All very useful info for the original poster and educational for all. Thanks to PEinc.

 

[babibibak]

PEinc Could you please share the pressure diagram you have used to design the sheet pile?

 

[oldestguy]

As this old guy looks at this, it seems solving the design needs input from someone similar to PEinc. His increasing the allowable passive pressure a geotech might give (which is maybe including a safety factor) means a very experienced geotech is needed. Ya can't beat actual experience, as PEinc demonstrates. I question the spread out of pressure from a wall as one would do for a single pile resisting lateral loading.

 

[r13]

I think the resistance block is wider than the wall, in the way similar to a concrete square deadman. The wall is huge in our thought, but small in the earth. The problem is the influence will spread wider, thus affects the adjacent structures.

 

[oldestguy]

Comment on load spread. Let's say the resistance block is 50 feet long. You don't double the resistance of this wall as you would for a single pile. Yes, you add some benefit to the ends and bottom, but rather limited.
Edit: My resistance block is the concrete, not any soil behind it.

 

[r13]

I am thinking the failure wedge is a 3D view. The passive pressure behind the wall remains as the given (3000 psf), but the failure plane at wall edge will flare out an angle, maybe equal to friction angle of the soil, thus the total resistance is increased to an extent due to increase in volume. But it's not as simple as the OP suggested - two times of the wall width, which don't seem have any literature supports it.

 

[PEinc]

I agree with OG. At some increasing length, a narrow block stops being considered an individual heel block and becomes a continuous wall. But at what length? Therefore, to me, my reaction block should be treated as a wall for my particular design and I consider mobilizing only the width of soil immediately behind the block.

babibibak, as you requested, here are some hand sketches of pressure distributions that I used on the Ivy League project for the theoretical, triangular, passive pressure behind the block and for the trapezoidal passive resistance distribution that I invented(?) and believe is more representative of the situation than is the triangular distribution. But, remember, I checked both distributions.





www.PeirceEngineering.com

 

[r13]

At some increasing length, a narrow block stops being considered an individual heel block and becomes a continuous wall. But at what length?

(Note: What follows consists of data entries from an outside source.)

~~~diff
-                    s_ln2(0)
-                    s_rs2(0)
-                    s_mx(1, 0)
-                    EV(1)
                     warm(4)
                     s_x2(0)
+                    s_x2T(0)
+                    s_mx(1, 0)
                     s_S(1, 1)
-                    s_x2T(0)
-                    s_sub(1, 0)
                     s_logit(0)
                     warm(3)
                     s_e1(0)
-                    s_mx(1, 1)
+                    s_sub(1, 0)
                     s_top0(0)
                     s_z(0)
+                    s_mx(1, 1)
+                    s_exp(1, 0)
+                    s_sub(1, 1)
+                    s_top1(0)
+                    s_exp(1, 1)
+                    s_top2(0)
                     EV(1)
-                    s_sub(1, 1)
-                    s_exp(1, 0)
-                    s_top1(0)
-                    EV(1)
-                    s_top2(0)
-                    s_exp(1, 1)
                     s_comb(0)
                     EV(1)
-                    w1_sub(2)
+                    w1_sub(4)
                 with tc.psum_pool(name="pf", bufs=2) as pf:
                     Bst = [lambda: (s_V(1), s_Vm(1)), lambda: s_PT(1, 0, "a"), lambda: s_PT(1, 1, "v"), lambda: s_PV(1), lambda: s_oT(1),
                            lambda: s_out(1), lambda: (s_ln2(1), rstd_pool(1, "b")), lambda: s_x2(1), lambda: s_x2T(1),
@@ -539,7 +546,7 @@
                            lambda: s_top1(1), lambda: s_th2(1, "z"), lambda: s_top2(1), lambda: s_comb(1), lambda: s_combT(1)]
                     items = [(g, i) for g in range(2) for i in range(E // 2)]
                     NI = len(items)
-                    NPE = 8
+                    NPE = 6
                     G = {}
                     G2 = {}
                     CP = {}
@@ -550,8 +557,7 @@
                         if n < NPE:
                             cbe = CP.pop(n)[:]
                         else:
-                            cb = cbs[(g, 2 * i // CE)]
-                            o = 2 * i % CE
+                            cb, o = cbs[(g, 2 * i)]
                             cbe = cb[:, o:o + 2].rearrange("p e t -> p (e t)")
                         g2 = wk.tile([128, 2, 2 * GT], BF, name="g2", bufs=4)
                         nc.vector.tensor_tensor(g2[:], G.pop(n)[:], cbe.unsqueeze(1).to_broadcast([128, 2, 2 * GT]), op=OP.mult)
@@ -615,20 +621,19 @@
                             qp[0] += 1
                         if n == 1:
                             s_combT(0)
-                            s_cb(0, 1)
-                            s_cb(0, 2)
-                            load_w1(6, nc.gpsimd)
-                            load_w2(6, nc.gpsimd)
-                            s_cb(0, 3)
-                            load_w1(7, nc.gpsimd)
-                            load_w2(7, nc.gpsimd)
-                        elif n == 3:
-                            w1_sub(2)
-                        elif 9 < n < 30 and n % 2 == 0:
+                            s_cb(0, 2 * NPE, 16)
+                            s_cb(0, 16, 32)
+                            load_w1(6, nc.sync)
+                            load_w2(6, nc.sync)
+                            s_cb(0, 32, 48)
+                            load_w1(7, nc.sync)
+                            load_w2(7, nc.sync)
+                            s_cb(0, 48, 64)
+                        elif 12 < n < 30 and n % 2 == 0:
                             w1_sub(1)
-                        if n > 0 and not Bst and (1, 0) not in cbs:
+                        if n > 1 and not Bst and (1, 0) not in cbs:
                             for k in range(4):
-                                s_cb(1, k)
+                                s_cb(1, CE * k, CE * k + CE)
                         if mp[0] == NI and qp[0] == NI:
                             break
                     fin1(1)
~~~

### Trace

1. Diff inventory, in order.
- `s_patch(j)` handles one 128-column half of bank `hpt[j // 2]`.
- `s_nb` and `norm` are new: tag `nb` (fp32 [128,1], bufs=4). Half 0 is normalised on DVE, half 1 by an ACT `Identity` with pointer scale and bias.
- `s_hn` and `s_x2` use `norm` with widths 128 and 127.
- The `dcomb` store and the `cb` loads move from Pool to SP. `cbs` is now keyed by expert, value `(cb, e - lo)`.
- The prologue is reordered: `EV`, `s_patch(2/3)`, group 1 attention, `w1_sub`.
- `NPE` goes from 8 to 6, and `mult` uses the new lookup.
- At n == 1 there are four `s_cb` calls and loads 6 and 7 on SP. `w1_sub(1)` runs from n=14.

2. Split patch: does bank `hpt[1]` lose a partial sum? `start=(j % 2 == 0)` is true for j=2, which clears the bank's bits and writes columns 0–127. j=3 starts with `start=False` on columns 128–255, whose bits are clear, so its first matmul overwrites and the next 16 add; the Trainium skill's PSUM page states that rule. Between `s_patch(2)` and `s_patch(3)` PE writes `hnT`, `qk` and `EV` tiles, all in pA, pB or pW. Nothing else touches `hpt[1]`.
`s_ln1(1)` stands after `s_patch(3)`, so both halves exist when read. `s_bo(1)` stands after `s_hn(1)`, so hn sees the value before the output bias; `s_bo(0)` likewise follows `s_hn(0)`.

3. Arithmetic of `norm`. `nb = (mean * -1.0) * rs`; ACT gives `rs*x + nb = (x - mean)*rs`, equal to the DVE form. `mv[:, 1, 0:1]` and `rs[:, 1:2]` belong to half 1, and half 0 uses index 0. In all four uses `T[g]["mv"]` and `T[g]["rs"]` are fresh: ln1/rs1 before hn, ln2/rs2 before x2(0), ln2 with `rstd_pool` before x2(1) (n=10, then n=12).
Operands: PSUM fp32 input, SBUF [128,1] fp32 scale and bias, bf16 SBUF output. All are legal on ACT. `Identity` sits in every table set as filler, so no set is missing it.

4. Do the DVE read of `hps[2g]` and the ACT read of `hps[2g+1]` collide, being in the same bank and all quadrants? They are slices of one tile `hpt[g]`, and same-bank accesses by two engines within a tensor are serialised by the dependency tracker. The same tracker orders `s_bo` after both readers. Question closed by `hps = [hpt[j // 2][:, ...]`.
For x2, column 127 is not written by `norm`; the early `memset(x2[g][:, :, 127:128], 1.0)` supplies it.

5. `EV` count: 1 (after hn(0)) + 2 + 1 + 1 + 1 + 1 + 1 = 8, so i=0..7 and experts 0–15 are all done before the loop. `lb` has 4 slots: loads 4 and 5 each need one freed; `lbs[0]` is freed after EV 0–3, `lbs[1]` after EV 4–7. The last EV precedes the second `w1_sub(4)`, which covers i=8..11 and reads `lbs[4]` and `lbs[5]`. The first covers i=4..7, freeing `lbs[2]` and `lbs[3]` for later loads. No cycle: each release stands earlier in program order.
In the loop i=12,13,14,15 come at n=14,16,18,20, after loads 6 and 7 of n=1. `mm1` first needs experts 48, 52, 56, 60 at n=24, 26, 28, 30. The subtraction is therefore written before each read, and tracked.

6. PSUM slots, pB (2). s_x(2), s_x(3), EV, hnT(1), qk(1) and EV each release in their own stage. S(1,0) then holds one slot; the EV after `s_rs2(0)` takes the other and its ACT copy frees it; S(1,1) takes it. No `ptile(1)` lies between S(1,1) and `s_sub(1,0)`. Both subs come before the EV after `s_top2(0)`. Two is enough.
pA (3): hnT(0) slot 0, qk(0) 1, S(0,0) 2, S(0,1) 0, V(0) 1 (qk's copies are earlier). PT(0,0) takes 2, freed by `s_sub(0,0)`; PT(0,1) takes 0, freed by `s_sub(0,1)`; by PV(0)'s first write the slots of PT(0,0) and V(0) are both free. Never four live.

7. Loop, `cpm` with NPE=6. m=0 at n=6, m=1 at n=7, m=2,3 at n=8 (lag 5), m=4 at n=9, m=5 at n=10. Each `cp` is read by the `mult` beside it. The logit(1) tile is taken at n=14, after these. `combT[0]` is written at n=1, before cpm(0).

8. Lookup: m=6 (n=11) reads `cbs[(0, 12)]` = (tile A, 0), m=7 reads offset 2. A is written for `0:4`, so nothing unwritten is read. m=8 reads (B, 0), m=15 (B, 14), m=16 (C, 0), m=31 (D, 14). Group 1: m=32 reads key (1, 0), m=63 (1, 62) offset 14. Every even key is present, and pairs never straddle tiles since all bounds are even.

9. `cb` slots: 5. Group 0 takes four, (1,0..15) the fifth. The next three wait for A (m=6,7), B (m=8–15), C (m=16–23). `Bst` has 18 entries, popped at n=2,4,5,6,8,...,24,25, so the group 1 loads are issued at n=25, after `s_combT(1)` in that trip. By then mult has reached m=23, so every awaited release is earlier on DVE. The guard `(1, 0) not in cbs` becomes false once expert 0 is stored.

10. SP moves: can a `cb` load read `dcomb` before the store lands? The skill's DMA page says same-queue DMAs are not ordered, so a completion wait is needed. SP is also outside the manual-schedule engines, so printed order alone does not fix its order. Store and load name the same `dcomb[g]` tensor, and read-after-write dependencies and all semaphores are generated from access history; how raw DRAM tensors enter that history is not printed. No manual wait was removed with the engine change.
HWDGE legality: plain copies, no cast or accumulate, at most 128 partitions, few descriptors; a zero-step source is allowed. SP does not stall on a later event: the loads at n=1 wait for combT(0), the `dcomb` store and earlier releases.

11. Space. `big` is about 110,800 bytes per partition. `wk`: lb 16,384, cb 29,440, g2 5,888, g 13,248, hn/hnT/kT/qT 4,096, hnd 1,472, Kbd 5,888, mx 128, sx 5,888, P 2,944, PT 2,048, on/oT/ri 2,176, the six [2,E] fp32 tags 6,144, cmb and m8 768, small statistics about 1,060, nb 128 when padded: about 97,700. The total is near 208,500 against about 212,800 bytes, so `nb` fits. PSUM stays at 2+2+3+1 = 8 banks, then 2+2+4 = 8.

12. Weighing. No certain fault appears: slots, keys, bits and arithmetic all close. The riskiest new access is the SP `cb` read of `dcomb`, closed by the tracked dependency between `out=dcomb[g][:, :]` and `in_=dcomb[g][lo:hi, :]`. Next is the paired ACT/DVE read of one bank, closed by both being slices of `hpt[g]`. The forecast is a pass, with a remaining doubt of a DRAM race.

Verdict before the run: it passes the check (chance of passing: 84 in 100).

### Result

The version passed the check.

I fully agree with the message delivered above. However, for a rigid block (much rigid than conventional wall), with well positioned push forces to create effect on a serious of individual pile, what will happen behind the wall deep into the earth? I envision some extra soil body could be mobilized and utilized, but maybe too small, especially for this case with that much of deficit.

 

[babibibak]

PEinc Thank you so much for sharing the information. The soil I am dealing with is a cohesive soil with 800 psf of cohesion and 0 friction angle. Even finite element analysis show 800 kip-ft/ft of moment in wall itself. I think I go with a CIDH design to resist the load and make sure the load is properly resisted.

 

[oldestguy]

Your statement " trapezoidal passive resistance distribution that I invented(?)" is not quite true. That trapezoidal distribution comes from Terzaghi & Peck I think. Your diagrams explain much better how your reaction block AND SHEET PILES worked.

 

[r13]

Getting interesting now. For Ø=0, K[sub]p[/sub]=1, and p[sub]p[/sub]= 2c√K[sub]p[/sub]. So, for c = 800 psf, the passive pressure can be utilized = 1600 psf?

 

[PEinc]

OG, I can't say for sure, but I don't think T&P ever used a trapezoidal distribution for passive pressure and I don't think that you will find the method I used in any soils or foundations text books. Yes, my trapezoidal distribution is a reaction or resistance, not an active or at-rest driving force. It assumes that the SSP is being pushed against the soil behind the SSP. I did not design a "SSP wall" to resist the jack load. I designed a very large "heel block" or "deadman."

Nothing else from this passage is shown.